El goleador francés, que no era titular en un partido oficial desde el Superclásico del Torneo Inicial, tuvo un partido regular, pero aportó en el primer gol y se fue ovacionado.

Tres meses y medio tuvo que esperar David Trezeguet para volver a ser titular en River, al menos en un partido “por los puntos”. El francés no jugaba de entrada desde el Superclásico del Torneo Inicial, pero en Córdoba volvió a ser titular.

Su partido no fue el mejor, ya que lo que mejor sabe hacer, definir, no pudo demostrarlo. De hecho, no contó con ninguna ocasión de peligro, debido a la poca creación que tuvo River en el Mario Alberto Kempes.

Sí colaboró constantemente en el juego colectivo, con los toques de primera a los que nos tiene acostumbrados, y se cansó de cabecear en las pelotas paradas a favor de Belgrano.

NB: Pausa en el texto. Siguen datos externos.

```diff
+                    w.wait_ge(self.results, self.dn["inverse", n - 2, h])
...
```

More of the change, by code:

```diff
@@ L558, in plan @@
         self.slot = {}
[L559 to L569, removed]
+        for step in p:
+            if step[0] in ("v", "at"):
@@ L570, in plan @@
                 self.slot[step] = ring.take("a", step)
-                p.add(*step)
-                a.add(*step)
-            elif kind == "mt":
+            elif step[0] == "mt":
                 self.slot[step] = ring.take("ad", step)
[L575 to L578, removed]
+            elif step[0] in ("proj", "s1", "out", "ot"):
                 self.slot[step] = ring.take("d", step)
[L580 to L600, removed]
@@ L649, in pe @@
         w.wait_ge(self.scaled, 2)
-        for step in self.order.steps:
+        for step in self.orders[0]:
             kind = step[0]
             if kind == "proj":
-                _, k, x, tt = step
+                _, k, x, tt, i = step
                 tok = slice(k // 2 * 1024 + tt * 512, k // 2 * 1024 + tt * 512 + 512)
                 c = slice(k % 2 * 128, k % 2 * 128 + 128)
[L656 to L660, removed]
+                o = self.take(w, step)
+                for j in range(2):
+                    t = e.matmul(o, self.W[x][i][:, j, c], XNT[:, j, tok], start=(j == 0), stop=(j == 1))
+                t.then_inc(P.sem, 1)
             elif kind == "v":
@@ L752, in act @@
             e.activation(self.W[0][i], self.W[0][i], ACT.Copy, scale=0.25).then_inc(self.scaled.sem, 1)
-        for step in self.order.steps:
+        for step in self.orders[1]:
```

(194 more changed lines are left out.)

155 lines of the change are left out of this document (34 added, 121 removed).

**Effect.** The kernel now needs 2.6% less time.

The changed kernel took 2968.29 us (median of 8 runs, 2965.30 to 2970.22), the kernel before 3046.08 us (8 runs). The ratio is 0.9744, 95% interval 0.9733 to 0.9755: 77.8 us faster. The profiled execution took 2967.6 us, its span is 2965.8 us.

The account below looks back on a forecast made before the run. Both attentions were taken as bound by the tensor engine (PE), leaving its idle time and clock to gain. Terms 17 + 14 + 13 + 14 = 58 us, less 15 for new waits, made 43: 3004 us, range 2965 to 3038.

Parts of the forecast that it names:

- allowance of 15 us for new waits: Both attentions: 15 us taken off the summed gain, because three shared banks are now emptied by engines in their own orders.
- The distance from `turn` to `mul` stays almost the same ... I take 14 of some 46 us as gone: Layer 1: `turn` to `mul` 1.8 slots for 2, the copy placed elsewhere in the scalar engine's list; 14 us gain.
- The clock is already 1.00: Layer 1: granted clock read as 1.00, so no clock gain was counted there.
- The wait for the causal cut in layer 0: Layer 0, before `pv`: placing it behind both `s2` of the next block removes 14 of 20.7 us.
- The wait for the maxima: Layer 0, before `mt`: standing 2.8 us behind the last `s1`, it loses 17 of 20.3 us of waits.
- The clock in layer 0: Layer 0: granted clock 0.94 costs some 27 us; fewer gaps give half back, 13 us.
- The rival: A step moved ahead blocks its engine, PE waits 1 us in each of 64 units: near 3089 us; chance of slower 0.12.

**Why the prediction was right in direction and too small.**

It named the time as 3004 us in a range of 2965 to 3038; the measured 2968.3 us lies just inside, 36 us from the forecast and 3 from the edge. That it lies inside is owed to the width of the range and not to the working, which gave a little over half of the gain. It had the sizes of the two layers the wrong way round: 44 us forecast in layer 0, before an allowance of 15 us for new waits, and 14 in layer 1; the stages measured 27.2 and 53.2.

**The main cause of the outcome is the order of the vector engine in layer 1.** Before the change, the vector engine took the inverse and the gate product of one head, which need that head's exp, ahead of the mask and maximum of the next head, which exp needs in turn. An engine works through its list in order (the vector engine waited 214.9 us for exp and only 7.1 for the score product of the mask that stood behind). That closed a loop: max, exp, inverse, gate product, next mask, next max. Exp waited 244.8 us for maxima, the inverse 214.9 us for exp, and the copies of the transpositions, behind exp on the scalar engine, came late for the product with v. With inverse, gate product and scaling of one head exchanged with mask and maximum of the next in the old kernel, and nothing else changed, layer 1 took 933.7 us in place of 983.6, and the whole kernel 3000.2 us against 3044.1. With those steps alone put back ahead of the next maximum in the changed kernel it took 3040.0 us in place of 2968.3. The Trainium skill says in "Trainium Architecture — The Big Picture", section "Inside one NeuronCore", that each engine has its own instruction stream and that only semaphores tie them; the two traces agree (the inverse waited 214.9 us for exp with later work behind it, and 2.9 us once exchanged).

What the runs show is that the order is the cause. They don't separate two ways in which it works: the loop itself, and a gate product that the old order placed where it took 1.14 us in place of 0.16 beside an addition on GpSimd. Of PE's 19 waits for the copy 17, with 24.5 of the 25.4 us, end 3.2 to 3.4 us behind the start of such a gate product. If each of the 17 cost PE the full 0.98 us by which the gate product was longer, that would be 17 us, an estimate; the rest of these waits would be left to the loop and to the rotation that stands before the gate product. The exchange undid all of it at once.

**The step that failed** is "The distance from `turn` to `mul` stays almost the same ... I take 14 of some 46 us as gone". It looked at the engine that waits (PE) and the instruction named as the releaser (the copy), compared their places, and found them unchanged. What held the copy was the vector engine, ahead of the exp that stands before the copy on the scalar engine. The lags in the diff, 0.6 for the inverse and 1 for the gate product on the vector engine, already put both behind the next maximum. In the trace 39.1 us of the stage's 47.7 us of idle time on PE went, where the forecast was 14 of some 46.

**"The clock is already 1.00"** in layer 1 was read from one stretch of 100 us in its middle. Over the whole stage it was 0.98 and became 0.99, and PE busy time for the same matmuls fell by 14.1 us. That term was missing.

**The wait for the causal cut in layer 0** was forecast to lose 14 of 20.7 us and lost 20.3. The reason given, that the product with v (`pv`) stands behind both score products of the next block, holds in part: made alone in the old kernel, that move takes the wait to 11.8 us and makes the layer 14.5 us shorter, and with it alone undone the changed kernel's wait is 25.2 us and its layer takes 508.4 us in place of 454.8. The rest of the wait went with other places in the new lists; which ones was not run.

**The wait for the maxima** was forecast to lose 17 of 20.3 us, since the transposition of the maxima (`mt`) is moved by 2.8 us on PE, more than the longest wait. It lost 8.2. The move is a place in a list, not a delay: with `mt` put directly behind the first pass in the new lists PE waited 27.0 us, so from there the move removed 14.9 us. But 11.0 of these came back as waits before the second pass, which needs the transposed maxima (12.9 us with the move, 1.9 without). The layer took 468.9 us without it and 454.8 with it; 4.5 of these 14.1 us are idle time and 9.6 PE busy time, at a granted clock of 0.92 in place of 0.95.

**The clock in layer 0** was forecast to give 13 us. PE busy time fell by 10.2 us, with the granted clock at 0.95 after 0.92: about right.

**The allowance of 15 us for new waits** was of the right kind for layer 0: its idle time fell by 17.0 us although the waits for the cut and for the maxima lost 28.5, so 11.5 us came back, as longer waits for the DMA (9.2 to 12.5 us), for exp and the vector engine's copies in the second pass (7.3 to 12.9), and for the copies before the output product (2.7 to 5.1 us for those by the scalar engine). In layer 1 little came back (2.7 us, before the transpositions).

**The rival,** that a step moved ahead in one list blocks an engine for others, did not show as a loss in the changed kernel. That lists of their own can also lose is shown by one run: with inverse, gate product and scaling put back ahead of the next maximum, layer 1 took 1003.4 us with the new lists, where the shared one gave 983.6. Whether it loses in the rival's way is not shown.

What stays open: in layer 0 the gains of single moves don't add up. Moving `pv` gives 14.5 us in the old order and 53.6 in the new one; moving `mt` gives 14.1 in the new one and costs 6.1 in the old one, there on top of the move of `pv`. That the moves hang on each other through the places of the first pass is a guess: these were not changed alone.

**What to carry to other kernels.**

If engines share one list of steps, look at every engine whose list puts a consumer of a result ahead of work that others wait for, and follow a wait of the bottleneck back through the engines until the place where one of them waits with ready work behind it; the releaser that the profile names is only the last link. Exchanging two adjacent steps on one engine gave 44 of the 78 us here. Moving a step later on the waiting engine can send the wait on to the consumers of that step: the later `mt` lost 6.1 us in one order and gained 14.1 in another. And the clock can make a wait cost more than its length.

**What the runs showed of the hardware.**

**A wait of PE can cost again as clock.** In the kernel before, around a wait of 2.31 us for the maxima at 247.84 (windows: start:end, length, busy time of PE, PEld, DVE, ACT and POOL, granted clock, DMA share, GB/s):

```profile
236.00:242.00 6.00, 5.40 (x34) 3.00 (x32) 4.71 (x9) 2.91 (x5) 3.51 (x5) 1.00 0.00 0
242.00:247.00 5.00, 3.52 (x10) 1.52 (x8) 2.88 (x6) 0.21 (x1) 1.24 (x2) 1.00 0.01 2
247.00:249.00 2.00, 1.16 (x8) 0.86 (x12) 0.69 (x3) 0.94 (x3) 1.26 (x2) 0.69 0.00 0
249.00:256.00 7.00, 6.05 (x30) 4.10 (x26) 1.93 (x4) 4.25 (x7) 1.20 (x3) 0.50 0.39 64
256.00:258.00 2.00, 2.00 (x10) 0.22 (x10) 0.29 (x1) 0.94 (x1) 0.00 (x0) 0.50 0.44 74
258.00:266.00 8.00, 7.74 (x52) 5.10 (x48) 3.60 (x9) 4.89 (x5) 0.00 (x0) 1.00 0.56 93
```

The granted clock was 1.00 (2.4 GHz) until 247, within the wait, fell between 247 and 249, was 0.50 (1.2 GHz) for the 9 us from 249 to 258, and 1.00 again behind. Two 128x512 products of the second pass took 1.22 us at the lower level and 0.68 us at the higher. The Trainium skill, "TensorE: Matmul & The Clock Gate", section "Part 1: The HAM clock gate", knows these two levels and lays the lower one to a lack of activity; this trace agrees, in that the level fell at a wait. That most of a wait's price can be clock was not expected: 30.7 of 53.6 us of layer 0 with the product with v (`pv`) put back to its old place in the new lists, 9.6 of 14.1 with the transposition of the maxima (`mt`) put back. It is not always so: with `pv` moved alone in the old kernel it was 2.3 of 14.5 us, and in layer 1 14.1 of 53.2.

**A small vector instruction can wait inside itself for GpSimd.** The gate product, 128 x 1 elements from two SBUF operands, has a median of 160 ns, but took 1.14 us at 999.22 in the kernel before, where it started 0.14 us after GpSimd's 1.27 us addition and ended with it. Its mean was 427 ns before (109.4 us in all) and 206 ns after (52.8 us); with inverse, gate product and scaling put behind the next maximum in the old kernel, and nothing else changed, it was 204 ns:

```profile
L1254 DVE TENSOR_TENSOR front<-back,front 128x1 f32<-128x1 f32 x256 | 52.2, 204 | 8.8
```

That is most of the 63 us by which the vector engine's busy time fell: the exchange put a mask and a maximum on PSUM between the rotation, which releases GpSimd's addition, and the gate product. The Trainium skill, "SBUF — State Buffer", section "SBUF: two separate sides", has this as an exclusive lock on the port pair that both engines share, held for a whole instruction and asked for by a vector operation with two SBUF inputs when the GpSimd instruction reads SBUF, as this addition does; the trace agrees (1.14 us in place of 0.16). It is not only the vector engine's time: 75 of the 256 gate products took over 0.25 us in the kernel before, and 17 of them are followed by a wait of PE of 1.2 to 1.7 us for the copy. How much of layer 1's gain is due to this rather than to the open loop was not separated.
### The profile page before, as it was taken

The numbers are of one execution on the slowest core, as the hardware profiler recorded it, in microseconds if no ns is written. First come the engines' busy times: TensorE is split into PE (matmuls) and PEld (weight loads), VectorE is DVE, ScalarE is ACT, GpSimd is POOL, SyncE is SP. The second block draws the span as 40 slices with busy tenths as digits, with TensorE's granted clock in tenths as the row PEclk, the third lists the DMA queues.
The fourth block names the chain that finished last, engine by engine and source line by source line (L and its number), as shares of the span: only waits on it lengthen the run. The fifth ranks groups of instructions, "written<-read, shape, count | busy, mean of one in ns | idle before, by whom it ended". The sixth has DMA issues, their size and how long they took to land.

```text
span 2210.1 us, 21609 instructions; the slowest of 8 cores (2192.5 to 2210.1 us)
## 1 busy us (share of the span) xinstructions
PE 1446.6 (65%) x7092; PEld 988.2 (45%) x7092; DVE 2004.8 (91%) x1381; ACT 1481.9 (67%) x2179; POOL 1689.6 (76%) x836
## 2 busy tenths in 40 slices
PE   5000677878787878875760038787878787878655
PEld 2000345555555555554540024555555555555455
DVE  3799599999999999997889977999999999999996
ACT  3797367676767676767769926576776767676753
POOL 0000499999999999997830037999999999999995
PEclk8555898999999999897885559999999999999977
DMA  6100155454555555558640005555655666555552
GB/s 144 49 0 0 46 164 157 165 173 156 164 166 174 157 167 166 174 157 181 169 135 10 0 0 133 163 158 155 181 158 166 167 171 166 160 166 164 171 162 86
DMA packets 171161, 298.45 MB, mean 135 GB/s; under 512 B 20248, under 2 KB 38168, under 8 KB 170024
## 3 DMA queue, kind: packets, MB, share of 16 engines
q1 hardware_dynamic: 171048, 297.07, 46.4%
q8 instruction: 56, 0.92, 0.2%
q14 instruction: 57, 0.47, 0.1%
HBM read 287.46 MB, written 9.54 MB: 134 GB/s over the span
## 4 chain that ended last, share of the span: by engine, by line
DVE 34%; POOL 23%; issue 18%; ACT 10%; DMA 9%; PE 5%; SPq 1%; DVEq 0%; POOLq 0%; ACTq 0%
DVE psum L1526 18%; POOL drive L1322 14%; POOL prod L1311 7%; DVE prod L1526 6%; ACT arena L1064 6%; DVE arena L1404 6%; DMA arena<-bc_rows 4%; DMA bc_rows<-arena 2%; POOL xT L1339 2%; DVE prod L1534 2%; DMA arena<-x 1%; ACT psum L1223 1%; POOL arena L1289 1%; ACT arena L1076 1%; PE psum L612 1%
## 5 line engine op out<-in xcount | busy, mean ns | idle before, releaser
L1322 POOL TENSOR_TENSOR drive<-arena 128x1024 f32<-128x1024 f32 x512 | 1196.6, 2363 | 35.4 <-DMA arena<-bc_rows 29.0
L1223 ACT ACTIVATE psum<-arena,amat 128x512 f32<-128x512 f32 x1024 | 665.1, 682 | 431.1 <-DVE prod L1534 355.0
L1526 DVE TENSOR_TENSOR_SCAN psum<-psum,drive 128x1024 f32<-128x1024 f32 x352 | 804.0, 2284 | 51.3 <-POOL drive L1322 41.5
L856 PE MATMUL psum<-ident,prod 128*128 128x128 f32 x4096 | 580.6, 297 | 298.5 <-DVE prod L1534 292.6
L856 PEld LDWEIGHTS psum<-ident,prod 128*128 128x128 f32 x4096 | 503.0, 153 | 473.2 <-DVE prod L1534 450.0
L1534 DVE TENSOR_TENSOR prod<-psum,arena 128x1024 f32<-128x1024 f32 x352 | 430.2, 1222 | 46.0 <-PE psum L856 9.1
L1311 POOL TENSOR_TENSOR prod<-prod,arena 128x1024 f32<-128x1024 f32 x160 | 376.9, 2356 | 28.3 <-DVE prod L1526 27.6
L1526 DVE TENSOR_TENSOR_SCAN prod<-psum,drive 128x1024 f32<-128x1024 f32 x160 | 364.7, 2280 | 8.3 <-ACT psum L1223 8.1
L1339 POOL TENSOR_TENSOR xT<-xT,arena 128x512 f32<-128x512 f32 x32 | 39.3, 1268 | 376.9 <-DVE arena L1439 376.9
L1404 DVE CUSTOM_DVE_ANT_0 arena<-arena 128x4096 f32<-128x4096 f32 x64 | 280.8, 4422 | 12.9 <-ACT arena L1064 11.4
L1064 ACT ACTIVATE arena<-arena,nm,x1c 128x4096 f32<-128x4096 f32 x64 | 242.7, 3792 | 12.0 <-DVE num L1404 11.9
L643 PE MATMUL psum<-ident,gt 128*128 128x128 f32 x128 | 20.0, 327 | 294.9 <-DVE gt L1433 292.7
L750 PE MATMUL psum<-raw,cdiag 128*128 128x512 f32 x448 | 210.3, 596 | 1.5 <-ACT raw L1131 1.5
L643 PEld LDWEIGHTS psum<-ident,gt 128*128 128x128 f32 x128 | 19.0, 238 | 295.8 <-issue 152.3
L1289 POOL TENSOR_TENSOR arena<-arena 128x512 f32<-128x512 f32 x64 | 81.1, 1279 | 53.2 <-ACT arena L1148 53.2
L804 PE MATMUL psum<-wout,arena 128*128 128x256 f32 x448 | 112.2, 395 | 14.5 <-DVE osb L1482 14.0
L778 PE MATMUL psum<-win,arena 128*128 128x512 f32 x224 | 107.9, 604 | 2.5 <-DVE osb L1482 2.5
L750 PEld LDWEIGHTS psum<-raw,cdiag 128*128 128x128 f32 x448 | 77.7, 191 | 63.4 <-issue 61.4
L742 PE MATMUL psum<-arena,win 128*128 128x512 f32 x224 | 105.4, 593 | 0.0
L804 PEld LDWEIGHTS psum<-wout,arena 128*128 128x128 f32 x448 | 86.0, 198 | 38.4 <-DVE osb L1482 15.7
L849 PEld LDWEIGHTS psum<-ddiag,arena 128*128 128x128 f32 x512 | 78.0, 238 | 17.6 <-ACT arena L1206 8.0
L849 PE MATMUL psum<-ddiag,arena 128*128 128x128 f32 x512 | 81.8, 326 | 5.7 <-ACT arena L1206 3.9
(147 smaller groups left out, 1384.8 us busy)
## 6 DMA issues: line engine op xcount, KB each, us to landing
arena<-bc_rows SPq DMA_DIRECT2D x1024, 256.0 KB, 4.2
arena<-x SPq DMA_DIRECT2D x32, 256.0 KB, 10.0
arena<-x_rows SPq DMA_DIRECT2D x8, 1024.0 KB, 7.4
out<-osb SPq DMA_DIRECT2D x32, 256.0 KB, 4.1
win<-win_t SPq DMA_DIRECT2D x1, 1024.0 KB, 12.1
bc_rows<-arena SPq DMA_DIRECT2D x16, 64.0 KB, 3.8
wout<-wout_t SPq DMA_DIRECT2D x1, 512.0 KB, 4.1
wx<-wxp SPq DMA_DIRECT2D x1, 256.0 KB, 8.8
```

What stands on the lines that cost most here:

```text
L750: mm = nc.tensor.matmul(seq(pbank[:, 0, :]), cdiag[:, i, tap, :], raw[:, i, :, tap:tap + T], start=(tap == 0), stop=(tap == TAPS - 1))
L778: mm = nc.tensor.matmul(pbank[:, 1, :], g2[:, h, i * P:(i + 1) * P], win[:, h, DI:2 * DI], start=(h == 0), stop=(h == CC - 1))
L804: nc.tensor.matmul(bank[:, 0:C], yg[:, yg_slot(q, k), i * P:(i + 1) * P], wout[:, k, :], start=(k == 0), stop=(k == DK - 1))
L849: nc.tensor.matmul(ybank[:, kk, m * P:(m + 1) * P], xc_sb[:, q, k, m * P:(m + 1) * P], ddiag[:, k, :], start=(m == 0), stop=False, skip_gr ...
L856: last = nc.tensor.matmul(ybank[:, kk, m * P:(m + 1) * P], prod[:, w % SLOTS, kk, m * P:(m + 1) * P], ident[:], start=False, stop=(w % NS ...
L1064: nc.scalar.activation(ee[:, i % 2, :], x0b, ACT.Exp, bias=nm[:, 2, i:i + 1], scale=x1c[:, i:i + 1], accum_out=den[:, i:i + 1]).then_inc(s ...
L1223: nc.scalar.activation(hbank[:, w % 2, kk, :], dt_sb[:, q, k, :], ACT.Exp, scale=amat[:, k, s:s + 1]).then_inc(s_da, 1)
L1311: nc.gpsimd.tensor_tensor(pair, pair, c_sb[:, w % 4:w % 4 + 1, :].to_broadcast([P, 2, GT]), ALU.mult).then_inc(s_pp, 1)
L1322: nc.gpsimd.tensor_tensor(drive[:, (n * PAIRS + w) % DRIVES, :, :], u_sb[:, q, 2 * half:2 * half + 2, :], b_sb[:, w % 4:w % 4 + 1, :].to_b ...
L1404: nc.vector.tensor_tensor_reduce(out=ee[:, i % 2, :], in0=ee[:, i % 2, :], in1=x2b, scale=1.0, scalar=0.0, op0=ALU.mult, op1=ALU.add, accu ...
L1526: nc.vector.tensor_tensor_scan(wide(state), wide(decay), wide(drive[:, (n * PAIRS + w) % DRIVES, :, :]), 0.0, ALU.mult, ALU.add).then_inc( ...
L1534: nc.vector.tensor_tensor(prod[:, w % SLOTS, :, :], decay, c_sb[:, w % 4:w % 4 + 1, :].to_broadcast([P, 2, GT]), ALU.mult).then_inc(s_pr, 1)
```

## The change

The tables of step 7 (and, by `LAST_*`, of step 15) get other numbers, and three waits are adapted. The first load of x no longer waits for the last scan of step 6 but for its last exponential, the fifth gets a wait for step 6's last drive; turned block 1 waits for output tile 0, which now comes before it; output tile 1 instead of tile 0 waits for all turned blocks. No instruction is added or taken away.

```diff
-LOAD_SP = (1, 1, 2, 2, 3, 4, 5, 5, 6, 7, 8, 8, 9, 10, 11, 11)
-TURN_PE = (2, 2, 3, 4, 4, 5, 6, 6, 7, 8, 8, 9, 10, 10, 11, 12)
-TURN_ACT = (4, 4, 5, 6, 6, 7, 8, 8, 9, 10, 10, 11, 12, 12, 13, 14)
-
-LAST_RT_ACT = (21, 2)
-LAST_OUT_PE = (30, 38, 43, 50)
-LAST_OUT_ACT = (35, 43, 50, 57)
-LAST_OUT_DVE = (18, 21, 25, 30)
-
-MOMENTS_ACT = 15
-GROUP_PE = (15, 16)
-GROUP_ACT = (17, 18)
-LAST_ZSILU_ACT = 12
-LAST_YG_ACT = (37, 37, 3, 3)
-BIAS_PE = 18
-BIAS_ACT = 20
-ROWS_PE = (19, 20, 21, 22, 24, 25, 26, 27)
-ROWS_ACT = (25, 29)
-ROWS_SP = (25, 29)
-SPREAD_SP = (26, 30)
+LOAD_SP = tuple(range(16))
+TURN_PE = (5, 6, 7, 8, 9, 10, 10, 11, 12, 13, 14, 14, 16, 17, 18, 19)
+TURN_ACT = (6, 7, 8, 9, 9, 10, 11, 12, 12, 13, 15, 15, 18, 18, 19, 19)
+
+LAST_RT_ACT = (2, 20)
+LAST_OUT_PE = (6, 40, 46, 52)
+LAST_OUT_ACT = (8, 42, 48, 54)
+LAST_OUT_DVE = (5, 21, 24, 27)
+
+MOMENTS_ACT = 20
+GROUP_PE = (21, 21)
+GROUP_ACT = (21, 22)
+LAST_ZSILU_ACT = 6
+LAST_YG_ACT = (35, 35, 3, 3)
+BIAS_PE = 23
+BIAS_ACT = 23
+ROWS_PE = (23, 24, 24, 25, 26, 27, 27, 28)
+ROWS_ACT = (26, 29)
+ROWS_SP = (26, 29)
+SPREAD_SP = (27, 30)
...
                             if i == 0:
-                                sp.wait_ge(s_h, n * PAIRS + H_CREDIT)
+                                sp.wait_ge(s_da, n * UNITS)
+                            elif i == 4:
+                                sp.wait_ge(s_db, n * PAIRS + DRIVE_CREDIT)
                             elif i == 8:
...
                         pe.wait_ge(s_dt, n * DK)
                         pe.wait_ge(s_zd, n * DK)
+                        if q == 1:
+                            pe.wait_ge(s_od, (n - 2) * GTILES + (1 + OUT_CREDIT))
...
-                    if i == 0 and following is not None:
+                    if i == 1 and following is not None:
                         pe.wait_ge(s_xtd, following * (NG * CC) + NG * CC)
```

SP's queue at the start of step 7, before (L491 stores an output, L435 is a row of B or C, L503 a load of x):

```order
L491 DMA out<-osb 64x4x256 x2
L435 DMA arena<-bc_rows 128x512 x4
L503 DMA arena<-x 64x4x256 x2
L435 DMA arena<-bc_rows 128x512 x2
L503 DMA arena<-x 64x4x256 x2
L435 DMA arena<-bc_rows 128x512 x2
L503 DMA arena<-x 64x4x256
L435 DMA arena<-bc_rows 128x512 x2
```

Pero sin dudas, lo más importante de “su” partido fue haber escuchado el grito de Leonel Vangioni para poder tocar atrás y dejar que el volante sacara el terrible zurdazo con el que el Millonario abrió la cuenta. Sí, David se disfrazó de asistidor.

A falta de diez minutos lo reemplazó Rogelio Funes Mori, pero antes de irse se llevó una ovación tremenda de los once mil hinchas millonarios que fueron a la cancha donde hace ocho días la metió. Esta vez no tuvo la misma suerte, pero pudo ser titular en un partido oficial y se fue con una sonrisa, la de la victoria.